プログラムは、口上、序曲、下之巻・豊島屋の三部構成。冒頭の[口上]では、近松門左衛門(人形)がご挨拶。続く[序曲]では、本作品のテーマとなる三味線曲の演奏。そして[下之巻 ・豊島屋]の「前」は素浄瑠璃の形式、クライマックスの「奥」では人形浄瑠璃にて油地獄をしめくくります。
*「見取り狂言」とは、演目の名場面だけを部分的に上演する形態。
『女殺油地獄』について
享保六年(1721)大坂竹本座初演。作者は近松門左衛門。油店河内屋の与兵衛は放蕩三昧、借金の返済に困り果てる。継父・徳兵衛と実母・お沢の心配も余所にして、与兵衛は豊島屋の女房お吉に返済の金を無心するが断られ逆上、お吉を殺しに及ぶ。油店での殺人場面では、人形ならではの表現方法で、油まみれの地獄の惨状を演出する。
「杉本文楽 女殺油地獄」 見どころ・聴きどころ
1.近松門左衛門の人気作品「女殺油地獄」の“おなじみのシーン”をさらに印象深く演出
杉本文楽第一弾では、「曾根崎心中」の近松の原文復活にこだわり、その全文を網羅し上演しましたが、第二弾の「女殺油地獄」では、“全文”ではなく印象的な“部分”に特化した上演形態といたします。
「女殺油地獄」というと、観客は総じて、油まみれの殺しのシーンを想い浮かべます。杉本作品第二弾の本作では、その脳裏に焼き付くシーンをさらにクローズアップして、杉本文楽流の“殺しの美学”をお届けします。

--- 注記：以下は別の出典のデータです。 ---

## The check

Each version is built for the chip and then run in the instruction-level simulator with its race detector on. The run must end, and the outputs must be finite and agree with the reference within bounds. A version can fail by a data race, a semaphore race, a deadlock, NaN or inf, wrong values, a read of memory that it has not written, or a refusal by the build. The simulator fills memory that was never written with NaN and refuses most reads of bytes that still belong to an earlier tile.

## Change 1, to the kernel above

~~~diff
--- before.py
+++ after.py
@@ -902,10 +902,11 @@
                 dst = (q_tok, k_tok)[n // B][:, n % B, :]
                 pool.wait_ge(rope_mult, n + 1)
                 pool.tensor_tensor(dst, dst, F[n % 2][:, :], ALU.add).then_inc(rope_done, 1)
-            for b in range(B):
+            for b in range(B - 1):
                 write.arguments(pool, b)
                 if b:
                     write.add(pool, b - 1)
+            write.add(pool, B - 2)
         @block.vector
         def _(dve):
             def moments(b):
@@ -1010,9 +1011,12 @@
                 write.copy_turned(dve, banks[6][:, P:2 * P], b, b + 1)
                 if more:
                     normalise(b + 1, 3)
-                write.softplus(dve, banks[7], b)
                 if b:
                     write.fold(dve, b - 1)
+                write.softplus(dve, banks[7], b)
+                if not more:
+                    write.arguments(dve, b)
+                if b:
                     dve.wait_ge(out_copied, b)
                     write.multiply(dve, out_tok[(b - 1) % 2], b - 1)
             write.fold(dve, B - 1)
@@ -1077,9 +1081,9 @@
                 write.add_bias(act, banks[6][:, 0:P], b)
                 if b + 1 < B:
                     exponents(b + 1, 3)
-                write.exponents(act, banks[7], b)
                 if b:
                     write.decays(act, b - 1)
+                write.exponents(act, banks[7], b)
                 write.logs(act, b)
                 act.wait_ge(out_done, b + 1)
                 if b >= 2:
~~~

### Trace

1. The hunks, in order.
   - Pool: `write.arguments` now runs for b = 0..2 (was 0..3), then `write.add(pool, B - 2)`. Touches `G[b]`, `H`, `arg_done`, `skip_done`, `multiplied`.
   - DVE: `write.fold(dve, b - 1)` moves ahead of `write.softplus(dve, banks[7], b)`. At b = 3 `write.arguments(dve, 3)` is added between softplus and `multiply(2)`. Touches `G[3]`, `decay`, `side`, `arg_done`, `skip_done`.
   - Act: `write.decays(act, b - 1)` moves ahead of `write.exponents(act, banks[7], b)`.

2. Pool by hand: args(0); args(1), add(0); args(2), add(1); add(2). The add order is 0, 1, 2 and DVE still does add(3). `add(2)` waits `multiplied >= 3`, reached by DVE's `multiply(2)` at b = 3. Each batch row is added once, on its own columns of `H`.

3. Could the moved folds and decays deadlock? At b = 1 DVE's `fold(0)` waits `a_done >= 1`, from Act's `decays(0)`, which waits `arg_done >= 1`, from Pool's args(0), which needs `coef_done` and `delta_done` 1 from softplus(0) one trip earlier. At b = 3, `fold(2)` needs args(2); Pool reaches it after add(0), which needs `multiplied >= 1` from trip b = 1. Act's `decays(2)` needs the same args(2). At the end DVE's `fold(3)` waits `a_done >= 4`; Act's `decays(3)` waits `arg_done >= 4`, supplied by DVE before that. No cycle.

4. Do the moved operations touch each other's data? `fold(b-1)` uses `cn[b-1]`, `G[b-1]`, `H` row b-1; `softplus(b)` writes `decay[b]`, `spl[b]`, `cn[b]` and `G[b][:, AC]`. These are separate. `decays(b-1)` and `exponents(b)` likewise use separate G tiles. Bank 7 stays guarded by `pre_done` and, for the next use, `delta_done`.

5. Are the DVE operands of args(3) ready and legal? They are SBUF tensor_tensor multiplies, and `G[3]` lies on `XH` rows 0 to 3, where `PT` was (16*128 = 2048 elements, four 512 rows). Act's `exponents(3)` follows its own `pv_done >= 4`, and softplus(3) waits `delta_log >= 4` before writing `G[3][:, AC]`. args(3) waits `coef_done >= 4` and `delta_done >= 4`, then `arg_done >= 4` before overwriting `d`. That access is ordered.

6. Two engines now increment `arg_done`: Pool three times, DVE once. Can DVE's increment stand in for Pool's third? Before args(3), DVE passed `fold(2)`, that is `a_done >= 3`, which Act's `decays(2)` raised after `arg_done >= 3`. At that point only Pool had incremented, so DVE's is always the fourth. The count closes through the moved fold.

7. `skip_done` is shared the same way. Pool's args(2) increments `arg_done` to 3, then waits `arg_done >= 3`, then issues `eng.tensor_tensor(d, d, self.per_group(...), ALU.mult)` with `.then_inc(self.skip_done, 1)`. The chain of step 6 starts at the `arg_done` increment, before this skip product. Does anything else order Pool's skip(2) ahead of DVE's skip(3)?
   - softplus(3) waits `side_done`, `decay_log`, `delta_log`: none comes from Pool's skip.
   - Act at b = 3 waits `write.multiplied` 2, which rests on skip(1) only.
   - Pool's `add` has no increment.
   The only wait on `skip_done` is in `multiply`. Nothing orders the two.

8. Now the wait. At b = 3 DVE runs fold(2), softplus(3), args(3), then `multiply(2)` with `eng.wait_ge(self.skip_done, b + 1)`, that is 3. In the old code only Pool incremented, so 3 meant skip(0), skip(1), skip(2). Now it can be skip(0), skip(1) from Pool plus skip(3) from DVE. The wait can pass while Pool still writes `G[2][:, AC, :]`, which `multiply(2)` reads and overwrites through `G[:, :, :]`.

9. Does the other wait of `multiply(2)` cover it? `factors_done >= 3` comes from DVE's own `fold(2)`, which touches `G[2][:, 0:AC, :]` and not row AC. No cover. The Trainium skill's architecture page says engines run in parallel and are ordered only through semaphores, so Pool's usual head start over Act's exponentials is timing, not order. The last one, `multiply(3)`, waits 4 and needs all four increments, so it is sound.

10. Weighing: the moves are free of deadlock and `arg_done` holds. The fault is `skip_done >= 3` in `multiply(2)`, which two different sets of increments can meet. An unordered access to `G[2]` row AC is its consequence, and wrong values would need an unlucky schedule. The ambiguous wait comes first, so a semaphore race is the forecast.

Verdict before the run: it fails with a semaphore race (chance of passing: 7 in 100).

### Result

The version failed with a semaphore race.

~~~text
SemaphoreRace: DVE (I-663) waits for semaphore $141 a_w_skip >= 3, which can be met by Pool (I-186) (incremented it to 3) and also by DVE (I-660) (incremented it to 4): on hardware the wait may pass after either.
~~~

2.杉本文楽ならではのユニークな構成により、わかりやすく文楽に親しむ演出
人形浄瑠璃文楽は、太夫・三味線・人形遣いが三業一体となり、ひとつの戯曲の世界観を創り上げる演劇です。杉本文楽では、「女殺油地獄」をモチーフにしながら、あえて三業それぞれの持ち味をプレゼンテーションするユニークな構成としました。冒頭の①「口上」では人形が主(あるじ)となってご挨拶申し上げます。人形の様々な動き、しぐさから、単体の人形の持つ魅力に触れていただきます。続く②「序曲」は三味線の単独演奏。太棹三味線の響きを存分に体感していただきます。そして③「下之巻・豊島屋<前>」は、太夫の語りと三味線が織り成す素浄瑠璃の世界。太夫の語り芸により登場人物の語り分けを披露します。クライマックスの<奥>では、主人公の人形2体が加わり、ここで人形浄瑠璃文楽となり、太夫・三味線・人形遣いの三業一体の見事なセッションをお楽しみいただきます。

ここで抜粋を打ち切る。